A Generalized Geometric Distribution from Vertically Dependent Bernoulli Random Variables

# A Generalized Geometric Distribution from Vertically Dependent Bernoulli Random Variables

## Properties  of the Generalized Geometric Distribution

### Moment Generating Function

Fact.

The moment generating function of the generalized geometric distribution is
$$M_{X}(t) = pe^{t} + \frac{qp^{-}e^{2t}}{1-q^{+}e^{t}}$$

### Mean

Fact.

The mean of the generalized geometric distribution is
$$E[X] = \mu = \frac{1-\delta p}{p(1-\delta)}$$

The effect of dependence can be seen in the plot of $E[X]$ below in Figure 1.. For fixed $p$, when $\delta \to 1$, $E[X] \to \infty$, though the rate changes with $p$.

To explore further, suppose $p = 1/2$, and the Bernoulli trials are thus balanced between success and failure. Figure 2 shows the effect of delta for a fixed $p$. Notice that the effect of $\delta$ on the expected value become more pronounced as $\delta \to 1$. In particular, for $\delta = 1/2$ and $p=1/2$, $E[X] = 3$, but after this point, an increase of only $1/6$ in $\delta$ to $\delta = 2/3$ increased the expected value to 4 trials before a success. To double the expected number of trials before a success again to $E[X] = 8$ requires an increase of $\delta$ by only $4/21$ to $6/7$.

A smaller probability of success $p$ will yield an expected value $\mu$ that is much more susceptible to effects of dependency $\delta$, and a larger $p$ will yield an expected value more resistant to high dependency $\delta$. Since the geometric distribution is a count of the number of trials needed to obtain the first success, a higher $p$ increases the probability that the first success occurs on the first trial, while a lower $p$ decreases that probability. Therefore, the dependency $\delta$ would have a higher effect for lower $p$, because a longer (dependent) sequence is expected to be generated prior to the first success, which increases the expected number of trials faster than if the Bernoulli trials were independent.

Remark. Notice that when $\delta = 0$, the Bernoulli trials are independent. The mean of the generalized geometric distribution when $\delta = 0$ is $E[X] = \frac{1}{p}$, the mean of the standard geometric distribution.

### Variance

Fact.

The variance of the generalized geometric distribution is

$$\text{Var}(X) = \sigma^{2} = \frac{1-p + \delta p(1-p)}{p^2(1-\delta)^2}$$

Figure 3 shows the effect of $\delta$ on the variance for different values of $p$. As with the mean, a smaller $p$ induces a higher effect of $\delta$ on the variance of the number of dependent Bernoulli trials before the first success is observed. The shape of all 4 cases is similar, but the scales are vastly different. As $p$ increases, the scale of the variance decreases dramatically.

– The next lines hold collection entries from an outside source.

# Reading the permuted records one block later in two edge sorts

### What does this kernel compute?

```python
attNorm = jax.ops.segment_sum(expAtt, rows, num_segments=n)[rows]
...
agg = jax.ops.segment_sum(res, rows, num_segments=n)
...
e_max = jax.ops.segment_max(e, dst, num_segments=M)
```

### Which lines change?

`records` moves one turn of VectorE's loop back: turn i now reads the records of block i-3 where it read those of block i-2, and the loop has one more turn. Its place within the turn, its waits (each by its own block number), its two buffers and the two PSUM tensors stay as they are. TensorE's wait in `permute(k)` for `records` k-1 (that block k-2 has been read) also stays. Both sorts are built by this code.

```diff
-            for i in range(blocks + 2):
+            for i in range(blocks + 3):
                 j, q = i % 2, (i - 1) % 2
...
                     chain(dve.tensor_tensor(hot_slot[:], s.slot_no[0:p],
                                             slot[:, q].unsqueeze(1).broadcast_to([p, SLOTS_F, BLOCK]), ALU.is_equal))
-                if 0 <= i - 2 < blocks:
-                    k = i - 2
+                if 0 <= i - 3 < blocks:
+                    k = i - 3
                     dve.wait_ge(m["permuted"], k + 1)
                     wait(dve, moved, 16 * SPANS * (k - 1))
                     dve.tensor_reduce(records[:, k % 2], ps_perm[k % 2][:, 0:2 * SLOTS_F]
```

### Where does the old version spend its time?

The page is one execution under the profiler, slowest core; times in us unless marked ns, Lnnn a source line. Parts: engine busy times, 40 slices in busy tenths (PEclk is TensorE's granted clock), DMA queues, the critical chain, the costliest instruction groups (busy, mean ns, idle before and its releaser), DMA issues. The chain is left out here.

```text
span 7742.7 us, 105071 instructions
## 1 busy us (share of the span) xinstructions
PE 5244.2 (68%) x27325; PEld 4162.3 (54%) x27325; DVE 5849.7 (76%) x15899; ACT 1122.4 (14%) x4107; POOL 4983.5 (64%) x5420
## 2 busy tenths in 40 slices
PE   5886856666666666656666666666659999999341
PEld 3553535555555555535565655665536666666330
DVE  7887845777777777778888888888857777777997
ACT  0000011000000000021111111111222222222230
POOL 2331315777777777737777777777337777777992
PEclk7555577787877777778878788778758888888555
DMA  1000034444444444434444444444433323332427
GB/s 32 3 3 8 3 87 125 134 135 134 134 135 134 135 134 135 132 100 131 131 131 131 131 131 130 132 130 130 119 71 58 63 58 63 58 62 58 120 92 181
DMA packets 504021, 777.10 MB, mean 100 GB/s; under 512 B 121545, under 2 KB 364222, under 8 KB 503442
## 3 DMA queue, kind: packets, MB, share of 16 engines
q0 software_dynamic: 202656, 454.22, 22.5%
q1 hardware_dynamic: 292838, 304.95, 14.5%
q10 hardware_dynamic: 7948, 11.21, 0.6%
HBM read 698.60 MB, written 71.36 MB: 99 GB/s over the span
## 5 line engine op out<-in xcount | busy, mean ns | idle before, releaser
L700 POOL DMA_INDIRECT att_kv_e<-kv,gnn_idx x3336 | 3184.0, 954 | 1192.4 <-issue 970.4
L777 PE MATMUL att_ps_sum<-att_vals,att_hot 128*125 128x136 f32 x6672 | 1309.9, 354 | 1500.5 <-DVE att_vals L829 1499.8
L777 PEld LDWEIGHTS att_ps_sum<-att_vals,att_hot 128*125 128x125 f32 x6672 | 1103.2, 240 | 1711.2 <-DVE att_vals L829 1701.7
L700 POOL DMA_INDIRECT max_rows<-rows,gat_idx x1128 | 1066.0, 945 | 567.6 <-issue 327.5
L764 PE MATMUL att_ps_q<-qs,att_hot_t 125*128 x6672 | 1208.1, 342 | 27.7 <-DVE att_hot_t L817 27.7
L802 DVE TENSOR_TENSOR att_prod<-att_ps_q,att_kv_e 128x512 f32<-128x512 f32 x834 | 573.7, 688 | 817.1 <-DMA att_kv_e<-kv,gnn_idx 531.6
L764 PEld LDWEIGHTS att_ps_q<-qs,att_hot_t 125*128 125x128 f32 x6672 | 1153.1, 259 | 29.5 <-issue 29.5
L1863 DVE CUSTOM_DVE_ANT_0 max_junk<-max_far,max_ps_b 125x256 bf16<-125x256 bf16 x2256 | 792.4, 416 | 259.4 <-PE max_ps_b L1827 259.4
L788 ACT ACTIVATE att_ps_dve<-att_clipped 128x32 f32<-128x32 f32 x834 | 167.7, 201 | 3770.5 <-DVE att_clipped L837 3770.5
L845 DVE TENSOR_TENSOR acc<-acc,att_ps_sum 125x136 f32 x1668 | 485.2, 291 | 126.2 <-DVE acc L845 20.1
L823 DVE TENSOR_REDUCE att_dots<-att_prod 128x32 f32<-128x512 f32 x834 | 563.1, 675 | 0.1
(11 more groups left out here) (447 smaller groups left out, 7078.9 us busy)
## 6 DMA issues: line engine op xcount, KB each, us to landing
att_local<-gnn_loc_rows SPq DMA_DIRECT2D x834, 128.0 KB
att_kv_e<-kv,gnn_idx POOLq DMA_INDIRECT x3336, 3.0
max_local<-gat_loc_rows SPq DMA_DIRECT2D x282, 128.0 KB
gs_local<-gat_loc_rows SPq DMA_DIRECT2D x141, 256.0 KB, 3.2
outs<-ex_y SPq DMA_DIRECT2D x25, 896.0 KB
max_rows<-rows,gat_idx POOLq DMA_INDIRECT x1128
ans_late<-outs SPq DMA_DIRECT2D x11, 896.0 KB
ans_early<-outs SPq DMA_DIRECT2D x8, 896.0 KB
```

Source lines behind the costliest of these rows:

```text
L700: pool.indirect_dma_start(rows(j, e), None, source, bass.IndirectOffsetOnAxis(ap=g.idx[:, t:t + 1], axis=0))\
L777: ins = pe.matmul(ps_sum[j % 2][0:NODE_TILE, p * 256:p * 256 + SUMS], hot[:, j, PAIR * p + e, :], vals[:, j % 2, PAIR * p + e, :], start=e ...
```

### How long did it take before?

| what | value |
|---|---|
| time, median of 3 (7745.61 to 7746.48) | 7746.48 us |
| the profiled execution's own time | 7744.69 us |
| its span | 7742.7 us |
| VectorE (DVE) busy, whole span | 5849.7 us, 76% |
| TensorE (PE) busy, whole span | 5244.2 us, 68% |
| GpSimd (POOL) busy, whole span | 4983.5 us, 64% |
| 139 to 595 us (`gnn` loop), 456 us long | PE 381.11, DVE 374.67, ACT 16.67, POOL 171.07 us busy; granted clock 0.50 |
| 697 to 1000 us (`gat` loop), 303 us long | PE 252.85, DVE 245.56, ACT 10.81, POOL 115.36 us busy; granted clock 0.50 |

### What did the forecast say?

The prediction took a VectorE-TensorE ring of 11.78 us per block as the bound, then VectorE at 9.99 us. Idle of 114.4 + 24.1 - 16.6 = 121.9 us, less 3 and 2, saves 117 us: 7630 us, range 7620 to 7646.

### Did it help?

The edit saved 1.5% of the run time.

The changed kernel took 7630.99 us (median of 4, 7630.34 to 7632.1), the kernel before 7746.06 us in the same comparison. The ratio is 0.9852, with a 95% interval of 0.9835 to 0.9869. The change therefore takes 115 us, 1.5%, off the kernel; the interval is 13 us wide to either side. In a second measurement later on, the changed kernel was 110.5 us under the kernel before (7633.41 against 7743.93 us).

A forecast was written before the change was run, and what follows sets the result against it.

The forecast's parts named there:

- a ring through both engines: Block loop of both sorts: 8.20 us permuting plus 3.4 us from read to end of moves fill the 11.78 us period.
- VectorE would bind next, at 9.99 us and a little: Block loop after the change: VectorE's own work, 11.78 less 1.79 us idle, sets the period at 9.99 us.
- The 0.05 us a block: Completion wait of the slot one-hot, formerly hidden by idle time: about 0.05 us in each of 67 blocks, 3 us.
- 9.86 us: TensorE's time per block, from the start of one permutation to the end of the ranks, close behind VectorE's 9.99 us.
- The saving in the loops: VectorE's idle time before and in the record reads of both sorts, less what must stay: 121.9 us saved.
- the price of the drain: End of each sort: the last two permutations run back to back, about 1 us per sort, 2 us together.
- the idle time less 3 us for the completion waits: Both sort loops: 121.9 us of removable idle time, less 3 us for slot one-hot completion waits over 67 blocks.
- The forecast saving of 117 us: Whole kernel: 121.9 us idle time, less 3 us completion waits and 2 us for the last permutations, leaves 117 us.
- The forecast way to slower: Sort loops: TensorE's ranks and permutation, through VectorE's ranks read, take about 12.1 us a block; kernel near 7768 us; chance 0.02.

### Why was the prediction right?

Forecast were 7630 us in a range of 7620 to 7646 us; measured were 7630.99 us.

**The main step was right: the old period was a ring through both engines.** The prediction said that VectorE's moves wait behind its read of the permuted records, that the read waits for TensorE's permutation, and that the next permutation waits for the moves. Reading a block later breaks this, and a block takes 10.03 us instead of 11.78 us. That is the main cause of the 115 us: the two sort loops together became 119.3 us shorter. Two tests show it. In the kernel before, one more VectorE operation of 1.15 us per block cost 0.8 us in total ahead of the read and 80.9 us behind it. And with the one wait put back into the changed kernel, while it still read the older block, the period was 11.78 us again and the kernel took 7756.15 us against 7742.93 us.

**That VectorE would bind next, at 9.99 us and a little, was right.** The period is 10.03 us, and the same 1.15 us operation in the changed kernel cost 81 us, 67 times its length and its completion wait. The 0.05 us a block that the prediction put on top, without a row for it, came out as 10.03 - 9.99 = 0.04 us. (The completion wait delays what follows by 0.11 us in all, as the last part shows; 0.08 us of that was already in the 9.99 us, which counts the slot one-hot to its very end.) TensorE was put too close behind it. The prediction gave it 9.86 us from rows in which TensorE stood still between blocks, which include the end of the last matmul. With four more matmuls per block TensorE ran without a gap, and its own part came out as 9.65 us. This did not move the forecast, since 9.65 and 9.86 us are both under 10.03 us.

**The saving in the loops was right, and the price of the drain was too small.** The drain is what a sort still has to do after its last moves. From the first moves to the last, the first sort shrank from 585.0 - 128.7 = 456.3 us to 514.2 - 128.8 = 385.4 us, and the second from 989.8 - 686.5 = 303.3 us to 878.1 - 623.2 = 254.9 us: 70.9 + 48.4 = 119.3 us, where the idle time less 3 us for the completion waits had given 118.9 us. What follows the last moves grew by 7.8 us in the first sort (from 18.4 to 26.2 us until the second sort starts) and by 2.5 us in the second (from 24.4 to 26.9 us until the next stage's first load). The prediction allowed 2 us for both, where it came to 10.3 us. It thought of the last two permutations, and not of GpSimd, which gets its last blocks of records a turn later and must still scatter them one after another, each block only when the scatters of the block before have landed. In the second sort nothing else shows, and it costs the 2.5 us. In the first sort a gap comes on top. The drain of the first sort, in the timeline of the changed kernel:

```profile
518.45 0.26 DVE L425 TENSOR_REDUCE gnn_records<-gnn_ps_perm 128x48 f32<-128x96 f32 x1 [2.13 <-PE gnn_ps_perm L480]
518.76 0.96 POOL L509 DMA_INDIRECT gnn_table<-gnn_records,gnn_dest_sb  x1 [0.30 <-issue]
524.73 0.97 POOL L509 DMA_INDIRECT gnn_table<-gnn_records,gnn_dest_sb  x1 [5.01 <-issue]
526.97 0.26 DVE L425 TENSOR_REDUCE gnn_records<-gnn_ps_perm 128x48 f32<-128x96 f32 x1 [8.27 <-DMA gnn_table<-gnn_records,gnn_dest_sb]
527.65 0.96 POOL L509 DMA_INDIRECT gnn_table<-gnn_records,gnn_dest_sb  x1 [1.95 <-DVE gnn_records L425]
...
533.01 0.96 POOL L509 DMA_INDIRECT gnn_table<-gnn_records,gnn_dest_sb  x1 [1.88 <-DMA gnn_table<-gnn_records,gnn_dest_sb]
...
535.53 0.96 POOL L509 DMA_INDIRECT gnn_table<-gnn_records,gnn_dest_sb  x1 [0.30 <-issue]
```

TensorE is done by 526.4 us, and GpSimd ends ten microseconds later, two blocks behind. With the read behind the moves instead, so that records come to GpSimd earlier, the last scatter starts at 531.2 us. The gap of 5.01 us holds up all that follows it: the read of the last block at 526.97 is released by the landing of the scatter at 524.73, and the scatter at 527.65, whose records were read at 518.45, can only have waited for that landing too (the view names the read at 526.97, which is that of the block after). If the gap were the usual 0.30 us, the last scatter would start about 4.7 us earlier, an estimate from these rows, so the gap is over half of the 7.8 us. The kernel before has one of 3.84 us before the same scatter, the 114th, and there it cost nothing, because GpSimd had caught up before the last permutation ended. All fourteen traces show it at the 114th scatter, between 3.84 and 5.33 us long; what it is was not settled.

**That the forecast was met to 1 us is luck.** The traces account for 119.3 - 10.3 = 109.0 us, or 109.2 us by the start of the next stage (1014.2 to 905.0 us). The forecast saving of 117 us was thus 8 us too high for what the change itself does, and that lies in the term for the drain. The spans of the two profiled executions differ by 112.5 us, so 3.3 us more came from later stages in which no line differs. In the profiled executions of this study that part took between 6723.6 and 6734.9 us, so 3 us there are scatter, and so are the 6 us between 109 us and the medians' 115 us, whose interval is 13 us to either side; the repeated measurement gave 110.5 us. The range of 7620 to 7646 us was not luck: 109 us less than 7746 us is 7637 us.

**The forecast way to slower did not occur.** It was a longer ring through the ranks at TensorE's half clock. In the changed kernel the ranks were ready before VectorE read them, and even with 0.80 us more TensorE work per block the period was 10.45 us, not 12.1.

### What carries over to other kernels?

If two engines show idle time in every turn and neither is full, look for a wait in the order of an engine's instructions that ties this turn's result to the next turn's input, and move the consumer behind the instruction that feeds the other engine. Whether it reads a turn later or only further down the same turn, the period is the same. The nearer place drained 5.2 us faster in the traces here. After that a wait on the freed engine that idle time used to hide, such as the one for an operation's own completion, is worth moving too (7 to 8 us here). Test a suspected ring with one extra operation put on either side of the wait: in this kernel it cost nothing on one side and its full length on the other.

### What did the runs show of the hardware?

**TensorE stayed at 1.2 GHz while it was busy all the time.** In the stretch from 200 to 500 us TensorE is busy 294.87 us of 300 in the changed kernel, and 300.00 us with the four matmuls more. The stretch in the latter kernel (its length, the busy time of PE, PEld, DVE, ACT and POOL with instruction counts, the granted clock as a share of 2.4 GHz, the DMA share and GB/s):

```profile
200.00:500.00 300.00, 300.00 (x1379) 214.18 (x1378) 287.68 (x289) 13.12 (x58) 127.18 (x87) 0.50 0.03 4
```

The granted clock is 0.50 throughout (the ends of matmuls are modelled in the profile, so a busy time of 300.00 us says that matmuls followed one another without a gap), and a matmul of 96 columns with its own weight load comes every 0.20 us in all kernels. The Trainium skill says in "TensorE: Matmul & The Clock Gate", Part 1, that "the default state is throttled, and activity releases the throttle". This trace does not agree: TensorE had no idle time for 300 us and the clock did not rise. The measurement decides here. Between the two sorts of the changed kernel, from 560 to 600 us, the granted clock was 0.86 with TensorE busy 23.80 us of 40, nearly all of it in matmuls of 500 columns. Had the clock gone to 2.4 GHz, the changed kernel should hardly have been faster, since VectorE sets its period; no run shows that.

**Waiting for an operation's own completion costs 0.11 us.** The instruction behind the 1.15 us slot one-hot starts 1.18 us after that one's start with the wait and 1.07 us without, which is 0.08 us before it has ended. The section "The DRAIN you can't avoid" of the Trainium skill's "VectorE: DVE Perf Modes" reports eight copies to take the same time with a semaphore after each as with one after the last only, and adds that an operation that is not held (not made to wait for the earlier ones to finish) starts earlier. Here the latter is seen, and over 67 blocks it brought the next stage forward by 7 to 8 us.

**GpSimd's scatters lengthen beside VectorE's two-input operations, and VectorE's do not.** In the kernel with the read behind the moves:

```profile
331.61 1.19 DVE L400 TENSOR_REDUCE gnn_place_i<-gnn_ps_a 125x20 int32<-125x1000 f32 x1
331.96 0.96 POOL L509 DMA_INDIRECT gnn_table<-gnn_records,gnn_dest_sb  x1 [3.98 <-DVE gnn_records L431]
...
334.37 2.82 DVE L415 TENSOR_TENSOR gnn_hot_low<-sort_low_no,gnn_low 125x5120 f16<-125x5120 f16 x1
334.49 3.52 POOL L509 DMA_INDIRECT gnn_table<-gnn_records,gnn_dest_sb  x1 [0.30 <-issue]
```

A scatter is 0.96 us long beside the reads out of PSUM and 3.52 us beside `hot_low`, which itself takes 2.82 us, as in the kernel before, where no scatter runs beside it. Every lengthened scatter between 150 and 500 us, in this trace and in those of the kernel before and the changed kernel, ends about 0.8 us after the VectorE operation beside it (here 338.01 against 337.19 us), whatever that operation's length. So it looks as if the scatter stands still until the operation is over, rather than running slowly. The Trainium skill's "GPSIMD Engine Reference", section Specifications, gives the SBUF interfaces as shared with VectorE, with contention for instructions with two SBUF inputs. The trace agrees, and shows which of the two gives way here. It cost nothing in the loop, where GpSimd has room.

Remark.  Again, note that when $\delta = 0$, the variance of the generalized geometric distribution reduces to that of the standard geometric distribution.

### Skew

Fact.

The skew of the generalized geometric distribution is given by
$$\text{Skew}[X] = \frac{2-3p + p^2 + \delta p[q+\delta p q + p(2\delta-1-p)]}{\left(q + \delta pq\right)^{3/2}}$$

The skew of the generalized geometric distribution gets more complicated in its behavior as a function of both $p$ and $\delta$. Figure 4 shows the skew as a function of $p$ for the two extreme cases: complete independence ($\delta = 0$) and complete dependence $\delta = 1$. From $p=0$ to $p \approx 0.658$, the skew for the independent geometric distribution is greater than the completely dependent case. For $p \gtrapprox 0.658$, the skew is greater under complete dependence.

### Entropy

The entropy of a random variable measures the average information contained in the random variable. It can also be viewed as a measure of how unpredictable or “truly random” the variable is [1] . The definition of entropy, denoted $H(X)$, was coined by Claude Shannon [3] in 1948.

Definition. (Entropy)
$$H(X) := -\sum_{i}P(x_{i})\log_{2}(P(x_{i}))$$

For the standard geometric distribution, the entropy is given by

$$H_{sg}(X) = \frac{-(1-p)\log_{2}(1-p)-p\log_{2}(p)}{p}$$

Fact.
The entropy for the generalized geometric distribution is
$$H_{gg}(X) = \frac{-\left[pp^{-}\log_{2}(p) + qp^{-}\log_{2}(qp^{-}) + qq^{+}\log_{2}(q^{+})\right]}{p^{-}}$$

Figure 5a shows $H_{gg}(X)$ as a function of $p$ for fixed values of $\delta$. Notice that while the entropy decreases to 0 for all curves as $p \to 1$, the entropy curve is shifted upward for larger $\delta$. Figure 5b fixes $p$ and looks at entropy as a function of $\delta$. Notice that for smaller $p$, the entropy is much higher, which aligns with intuition.